The Diagnosis

A friend and educator from another state is updating a "new parents packet" that is given out in her community. When she was given this task she was surprised to see that there was not anything to address parents of special needs children or adopted children so she set about to change that. In addition to collecting resources to include she asked that I write a bit about our initial response to Wil's diagnosis. Because I get occasional feedback from new parents of children with Down syndrome I thought I would also share this here.

From the moment you get a positive on the home pregnancy test (and maybe before) your thoughts begin to swirl with the dreams and images of things “baby.” The sweet fragrance and soft skin, the cuddles, the coos, the clothes, the nursery.
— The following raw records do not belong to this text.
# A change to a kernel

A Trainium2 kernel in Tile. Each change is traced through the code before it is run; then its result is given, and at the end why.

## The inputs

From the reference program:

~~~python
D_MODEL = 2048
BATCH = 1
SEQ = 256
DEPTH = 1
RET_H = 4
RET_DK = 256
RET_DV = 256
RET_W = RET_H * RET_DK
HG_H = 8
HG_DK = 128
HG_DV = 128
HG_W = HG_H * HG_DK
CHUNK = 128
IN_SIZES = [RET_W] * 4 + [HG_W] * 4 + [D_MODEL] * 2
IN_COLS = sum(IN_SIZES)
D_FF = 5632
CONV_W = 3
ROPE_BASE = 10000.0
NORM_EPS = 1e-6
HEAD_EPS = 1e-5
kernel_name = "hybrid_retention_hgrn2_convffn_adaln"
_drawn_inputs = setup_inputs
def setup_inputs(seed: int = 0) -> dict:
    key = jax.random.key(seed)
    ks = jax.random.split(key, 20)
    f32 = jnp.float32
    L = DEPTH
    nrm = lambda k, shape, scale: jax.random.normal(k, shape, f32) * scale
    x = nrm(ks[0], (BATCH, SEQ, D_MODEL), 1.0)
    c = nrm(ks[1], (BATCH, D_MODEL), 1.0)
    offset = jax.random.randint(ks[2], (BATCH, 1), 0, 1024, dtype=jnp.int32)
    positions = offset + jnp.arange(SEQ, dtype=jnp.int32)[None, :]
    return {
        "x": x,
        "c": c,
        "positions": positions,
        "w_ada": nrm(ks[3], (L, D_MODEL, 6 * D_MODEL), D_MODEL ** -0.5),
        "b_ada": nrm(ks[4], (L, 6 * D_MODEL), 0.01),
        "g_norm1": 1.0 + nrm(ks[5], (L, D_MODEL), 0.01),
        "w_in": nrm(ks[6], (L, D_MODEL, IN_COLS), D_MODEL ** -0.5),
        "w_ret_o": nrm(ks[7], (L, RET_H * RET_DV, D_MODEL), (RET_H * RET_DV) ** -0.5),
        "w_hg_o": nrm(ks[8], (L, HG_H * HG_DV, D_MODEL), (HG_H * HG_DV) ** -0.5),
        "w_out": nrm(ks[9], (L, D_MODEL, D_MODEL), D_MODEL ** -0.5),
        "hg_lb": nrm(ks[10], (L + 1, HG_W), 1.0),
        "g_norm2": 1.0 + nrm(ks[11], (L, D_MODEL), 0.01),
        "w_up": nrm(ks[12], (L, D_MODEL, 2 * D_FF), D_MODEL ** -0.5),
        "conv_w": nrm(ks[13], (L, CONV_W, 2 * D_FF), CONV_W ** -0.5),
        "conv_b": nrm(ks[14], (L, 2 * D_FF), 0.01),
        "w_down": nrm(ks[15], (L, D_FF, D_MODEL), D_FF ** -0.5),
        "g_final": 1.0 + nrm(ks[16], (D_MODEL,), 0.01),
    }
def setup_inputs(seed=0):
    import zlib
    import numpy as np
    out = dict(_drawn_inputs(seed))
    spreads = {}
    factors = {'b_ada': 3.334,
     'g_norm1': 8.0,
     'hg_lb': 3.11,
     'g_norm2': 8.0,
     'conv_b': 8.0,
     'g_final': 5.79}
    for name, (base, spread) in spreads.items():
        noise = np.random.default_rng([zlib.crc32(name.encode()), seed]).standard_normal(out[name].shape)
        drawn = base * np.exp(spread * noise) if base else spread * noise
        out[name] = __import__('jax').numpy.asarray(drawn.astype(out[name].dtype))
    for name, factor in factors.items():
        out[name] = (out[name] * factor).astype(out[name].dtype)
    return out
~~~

You start making your birth plan as your belly grows. You form all sorts of ideas about what your life will look like once baby is on the scene. If baby is not your first you begin preparing sibling/s for the changes that will come with baby in the family. It is an exciting time. It should be.
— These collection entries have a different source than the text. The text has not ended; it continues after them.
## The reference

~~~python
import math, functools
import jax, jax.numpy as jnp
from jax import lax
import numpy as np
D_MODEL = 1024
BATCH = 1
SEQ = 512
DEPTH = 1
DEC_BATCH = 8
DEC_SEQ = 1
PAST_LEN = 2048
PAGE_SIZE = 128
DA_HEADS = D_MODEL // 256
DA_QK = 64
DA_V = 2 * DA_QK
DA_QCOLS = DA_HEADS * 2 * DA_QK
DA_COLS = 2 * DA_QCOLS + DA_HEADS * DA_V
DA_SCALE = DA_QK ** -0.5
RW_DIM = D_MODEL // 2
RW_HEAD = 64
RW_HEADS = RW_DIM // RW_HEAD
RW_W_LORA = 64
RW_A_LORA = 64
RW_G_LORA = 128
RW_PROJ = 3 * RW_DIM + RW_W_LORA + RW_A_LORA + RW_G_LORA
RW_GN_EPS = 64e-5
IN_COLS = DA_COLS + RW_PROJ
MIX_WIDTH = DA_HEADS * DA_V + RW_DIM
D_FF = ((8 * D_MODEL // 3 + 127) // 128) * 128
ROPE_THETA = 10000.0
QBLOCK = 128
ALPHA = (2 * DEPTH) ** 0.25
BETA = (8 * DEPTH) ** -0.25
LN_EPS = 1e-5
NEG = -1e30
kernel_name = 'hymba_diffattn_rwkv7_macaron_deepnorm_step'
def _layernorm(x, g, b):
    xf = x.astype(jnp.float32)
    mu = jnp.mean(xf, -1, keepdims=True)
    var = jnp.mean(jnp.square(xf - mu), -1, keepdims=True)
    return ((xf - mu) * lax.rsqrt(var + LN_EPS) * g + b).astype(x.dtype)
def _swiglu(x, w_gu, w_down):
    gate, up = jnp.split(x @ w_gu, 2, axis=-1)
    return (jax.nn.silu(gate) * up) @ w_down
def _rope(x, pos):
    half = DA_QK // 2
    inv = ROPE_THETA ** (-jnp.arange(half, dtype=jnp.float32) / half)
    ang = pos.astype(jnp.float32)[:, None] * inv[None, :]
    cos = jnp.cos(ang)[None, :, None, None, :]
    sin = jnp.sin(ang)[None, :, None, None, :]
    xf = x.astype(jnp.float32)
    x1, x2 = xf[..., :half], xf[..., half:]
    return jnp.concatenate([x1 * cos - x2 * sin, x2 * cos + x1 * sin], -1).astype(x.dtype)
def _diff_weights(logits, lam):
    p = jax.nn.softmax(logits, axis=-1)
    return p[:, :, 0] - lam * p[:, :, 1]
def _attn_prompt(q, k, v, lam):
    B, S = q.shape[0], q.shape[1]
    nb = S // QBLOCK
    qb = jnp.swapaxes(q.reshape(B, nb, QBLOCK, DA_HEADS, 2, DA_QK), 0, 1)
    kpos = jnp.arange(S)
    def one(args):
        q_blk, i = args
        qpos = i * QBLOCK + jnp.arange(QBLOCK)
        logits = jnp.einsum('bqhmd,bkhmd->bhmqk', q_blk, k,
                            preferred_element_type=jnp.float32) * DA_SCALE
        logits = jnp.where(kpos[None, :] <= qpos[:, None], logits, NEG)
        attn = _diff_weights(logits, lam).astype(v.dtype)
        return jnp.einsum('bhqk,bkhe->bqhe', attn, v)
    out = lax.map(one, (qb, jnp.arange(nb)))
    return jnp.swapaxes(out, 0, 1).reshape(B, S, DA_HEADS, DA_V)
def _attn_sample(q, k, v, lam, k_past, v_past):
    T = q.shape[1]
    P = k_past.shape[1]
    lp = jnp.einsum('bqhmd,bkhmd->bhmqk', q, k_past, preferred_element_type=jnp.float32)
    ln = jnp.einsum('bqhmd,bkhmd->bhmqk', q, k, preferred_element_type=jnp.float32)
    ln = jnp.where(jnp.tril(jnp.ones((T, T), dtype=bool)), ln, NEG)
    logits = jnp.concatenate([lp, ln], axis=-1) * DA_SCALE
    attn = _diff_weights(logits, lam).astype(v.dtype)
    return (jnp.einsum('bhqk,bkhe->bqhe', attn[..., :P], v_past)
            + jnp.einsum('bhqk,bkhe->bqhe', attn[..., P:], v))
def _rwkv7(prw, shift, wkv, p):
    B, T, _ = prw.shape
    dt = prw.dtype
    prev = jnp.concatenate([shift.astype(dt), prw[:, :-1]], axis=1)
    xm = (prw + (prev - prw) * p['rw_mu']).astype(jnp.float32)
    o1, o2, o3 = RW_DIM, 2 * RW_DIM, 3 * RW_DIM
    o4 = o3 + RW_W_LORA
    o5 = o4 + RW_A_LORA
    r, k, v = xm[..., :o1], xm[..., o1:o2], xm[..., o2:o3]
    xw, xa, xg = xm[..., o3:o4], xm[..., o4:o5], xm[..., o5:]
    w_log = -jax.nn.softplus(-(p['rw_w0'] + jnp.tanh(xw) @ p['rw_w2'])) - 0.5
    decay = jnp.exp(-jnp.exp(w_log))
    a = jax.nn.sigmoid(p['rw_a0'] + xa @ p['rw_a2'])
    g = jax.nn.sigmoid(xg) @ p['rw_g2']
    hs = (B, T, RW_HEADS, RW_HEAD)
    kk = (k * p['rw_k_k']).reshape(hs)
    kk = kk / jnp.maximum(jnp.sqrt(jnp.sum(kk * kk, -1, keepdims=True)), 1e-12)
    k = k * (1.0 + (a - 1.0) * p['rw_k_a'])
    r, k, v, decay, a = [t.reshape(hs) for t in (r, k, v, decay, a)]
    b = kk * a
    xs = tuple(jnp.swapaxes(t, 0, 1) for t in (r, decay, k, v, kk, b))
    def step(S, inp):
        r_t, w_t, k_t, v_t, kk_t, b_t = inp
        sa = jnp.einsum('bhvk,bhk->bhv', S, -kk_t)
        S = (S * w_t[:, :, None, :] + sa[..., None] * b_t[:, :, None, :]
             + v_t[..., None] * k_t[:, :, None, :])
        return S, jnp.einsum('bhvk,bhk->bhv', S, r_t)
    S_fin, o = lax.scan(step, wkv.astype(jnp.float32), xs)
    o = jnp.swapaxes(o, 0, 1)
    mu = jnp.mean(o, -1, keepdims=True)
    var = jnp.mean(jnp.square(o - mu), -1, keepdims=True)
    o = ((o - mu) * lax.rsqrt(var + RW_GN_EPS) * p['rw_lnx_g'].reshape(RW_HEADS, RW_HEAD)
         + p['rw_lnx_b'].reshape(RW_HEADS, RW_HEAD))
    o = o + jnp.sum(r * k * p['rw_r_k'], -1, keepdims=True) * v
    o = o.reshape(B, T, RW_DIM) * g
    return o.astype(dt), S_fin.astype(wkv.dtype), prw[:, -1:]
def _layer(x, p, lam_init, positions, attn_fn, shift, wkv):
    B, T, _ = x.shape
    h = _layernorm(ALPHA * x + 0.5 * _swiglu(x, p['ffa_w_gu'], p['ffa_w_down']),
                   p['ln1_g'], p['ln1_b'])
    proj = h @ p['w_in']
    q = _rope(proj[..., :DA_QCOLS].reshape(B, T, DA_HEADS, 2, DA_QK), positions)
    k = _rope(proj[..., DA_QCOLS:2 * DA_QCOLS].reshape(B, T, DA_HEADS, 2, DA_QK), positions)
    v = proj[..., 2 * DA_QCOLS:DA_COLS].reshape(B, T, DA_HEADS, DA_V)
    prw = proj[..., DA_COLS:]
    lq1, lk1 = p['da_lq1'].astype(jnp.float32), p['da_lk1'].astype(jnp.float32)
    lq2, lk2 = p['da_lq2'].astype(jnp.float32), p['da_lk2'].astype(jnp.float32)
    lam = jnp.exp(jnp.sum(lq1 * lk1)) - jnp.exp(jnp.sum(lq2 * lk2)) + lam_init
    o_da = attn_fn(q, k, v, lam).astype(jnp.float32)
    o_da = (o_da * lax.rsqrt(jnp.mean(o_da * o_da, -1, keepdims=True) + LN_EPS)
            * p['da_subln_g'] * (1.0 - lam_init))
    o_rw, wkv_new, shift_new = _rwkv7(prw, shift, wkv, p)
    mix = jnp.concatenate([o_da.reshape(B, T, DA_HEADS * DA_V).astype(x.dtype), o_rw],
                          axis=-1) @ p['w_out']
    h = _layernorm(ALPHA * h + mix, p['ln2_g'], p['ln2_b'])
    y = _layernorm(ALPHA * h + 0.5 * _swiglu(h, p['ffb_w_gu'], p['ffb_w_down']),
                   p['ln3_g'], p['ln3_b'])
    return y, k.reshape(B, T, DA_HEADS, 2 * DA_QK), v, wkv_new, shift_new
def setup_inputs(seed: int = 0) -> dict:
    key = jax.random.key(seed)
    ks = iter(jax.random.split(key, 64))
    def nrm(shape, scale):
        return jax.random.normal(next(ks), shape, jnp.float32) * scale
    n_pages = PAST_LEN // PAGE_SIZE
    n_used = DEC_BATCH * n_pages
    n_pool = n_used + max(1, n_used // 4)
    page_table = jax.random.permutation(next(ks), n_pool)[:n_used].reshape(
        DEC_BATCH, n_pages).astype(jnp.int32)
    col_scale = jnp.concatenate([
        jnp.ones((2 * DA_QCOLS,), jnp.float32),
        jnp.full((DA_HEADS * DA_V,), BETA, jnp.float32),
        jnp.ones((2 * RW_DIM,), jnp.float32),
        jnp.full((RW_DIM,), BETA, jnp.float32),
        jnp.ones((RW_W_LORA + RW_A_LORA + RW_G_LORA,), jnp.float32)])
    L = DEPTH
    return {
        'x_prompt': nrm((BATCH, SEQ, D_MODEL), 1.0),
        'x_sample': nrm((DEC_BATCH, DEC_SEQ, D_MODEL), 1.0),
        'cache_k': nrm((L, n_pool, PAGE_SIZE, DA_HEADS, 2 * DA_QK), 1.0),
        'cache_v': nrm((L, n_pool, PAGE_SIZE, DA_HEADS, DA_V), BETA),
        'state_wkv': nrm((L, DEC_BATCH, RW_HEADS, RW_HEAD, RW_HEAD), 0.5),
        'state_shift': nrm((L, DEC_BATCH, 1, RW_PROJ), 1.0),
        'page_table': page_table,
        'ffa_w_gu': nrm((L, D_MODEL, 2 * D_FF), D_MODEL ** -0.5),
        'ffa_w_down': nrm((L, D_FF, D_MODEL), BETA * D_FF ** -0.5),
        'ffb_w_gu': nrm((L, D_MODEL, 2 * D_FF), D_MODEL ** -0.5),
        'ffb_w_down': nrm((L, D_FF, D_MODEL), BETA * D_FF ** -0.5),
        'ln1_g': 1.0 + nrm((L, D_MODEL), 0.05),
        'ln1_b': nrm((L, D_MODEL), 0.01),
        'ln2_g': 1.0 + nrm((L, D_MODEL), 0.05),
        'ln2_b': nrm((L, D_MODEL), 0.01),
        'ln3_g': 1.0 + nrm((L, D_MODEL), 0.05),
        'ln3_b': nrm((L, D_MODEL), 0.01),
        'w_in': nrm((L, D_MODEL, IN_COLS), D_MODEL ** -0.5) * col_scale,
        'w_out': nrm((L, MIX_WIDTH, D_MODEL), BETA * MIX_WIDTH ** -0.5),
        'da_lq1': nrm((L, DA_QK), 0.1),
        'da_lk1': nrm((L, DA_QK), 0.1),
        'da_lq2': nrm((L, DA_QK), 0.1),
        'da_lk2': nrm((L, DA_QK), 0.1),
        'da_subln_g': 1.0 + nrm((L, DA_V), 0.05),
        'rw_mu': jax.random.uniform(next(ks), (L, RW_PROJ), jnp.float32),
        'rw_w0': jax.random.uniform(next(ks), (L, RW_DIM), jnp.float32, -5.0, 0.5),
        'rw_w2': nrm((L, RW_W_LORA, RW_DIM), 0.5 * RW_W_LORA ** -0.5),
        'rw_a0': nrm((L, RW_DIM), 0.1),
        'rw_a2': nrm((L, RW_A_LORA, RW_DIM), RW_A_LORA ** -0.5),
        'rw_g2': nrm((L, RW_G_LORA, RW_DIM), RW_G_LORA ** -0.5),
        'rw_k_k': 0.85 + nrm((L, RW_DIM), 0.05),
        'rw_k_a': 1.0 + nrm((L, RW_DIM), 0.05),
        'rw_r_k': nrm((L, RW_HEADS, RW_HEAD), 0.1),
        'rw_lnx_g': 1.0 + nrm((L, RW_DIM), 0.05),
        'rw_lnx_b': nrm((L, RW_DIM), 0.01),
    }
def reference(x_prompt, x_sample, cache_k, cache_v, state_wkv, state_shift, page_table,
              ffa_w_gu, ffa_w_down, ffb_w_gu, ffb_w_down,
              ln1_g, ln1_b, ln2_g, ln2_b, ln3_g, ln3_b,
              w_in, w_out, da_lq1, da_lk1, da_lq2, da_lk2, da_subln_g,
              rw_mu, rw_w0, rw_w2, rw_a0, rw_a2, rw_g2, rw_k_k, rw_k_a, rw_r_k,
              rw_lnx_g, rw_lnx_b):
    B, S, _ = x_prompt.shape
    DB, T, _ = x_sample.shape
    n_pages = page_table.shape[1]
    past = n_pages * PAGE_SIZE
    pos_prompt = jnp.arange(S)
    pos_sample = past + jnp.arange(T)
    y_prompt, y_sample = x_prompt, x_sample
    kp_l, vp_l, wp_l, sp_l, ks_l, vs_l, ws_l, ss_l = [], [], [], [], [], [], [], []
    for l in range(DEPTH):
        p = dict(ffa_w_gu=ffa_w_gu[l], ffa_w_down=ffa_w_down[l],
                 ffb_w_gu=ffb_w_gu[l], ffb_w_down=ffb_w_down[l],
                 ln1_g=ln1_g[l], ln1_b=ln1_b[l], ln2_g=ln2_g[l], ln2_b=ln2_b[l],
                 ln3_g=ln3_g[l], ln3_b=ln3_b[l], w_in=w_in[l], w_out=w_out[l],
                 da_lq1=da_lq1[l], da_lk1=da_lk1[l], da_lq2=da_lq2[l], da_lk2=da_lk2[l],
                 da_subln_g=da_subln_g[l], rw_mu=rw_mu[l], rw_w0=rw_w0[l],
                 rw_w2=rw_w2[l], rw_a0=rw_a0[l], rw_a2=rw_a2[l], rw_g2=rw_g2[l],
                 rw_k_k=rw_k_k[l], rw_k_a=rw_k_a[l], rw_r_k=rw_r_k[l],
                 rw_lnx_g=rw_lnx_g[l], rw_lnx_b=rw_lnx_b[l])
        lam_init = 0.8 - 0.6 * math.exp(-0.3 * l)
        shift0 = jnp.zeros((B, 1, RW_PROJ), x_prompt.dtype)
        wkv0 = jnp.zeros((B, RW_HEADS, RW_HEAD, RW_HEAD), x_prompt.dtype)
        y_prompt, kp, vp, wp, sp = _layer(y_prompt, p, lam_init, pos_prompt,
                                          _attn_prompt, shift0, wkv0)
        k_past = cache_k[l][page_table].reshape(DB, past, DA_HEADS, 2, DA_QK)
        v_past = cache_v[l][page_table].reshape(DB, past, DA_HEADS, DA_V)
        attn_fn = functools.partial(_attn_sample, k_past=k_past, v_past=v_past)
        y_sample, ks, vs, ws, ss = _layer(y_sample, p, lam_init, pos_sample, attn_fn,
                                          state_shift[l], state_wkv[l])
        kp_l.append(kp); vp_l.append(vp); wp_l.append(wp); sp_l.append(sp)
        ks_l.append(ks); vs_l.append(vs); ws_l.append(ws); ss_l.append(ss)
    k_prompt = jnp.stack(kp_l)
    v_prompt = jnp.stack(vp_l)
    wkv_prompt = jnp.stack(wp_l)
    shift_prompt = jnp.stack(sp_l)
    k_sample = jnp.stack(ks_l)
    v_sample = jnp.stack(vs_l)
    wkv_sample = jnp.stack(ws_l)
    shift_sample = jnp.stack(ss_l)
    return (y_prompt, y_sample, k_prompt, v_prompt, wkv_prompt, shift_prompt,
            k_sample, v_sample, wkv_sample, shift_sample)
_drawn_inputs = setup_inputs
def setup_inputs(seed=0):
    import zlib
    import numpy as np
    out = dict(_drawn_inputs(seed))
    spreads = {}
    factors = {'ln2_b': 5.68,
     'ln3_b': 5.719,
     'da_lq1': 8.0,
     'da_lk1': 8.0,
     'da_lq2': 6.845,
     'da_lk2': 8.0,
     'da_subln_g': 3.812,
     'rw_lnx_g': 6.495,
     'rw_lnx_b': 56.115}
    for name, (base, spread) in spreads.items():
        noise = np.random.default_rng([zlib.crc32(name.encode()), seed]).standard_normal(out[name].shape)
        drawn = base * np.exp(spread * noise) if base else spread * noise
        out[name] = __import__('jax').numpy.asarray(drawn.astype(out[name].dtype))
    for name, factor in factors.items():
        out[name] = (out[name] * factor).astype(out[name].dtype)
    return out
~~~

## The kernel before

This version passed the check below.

What you do not plan for is the phone call from your doctor asking you to come in to discuss some test results that are “a bit concerning,” or the uncomfortably quiet 20 week ultrasound followed by “we would like to do some follow-up testing,” or a premature birth that leads to a diagnosis that is a complete surprise to you. There are countless ways the news of a special needs child comes. For many it is on the heels of a very typical pregnancy and delivery, making it all the more shocking. It is never ever easy. It is not what you hoped for. No one I know prayed that the child they were carrying would come to them with medical or special needs. (though I must insert here that I now know many people that, having been blessed with such children, have gone on to pray that special needs kids would be placed in their home through adoption – amazing!)

Yet here you are. The day you have been planning for has arrived, though it is not at all what you thought it would be. There is medical jargon flying around, your baby has been whisked off to another room for testing, the air feels thick around you. You hear the sounds of laughter and joy in the rooms around you but there are no congratulations being offered in your room. Why does it feel more like a funeral than a birth? Every time a doctor comes in the room they bring more news. It may or may not clarify things for you.

For my husband and me the initial adjustment was to NICU. Our second son spent the first month of his life there. We did not get a diagnosis right away; that took some time. What we did know was that many of his numbers were not what they should be and those things needed to be investigated. As a result we could not hold him, our older son who was 2.5 at the time could not visit him, and we had to go home without our baby. That is when our new reality began. By the time our son left the hospital weeks later we had an official diagnosis of Trisomy 21 (Down syndrome) and Congenital Heart Failure as a result of three heart defects that would require open heart surgery at five months of age.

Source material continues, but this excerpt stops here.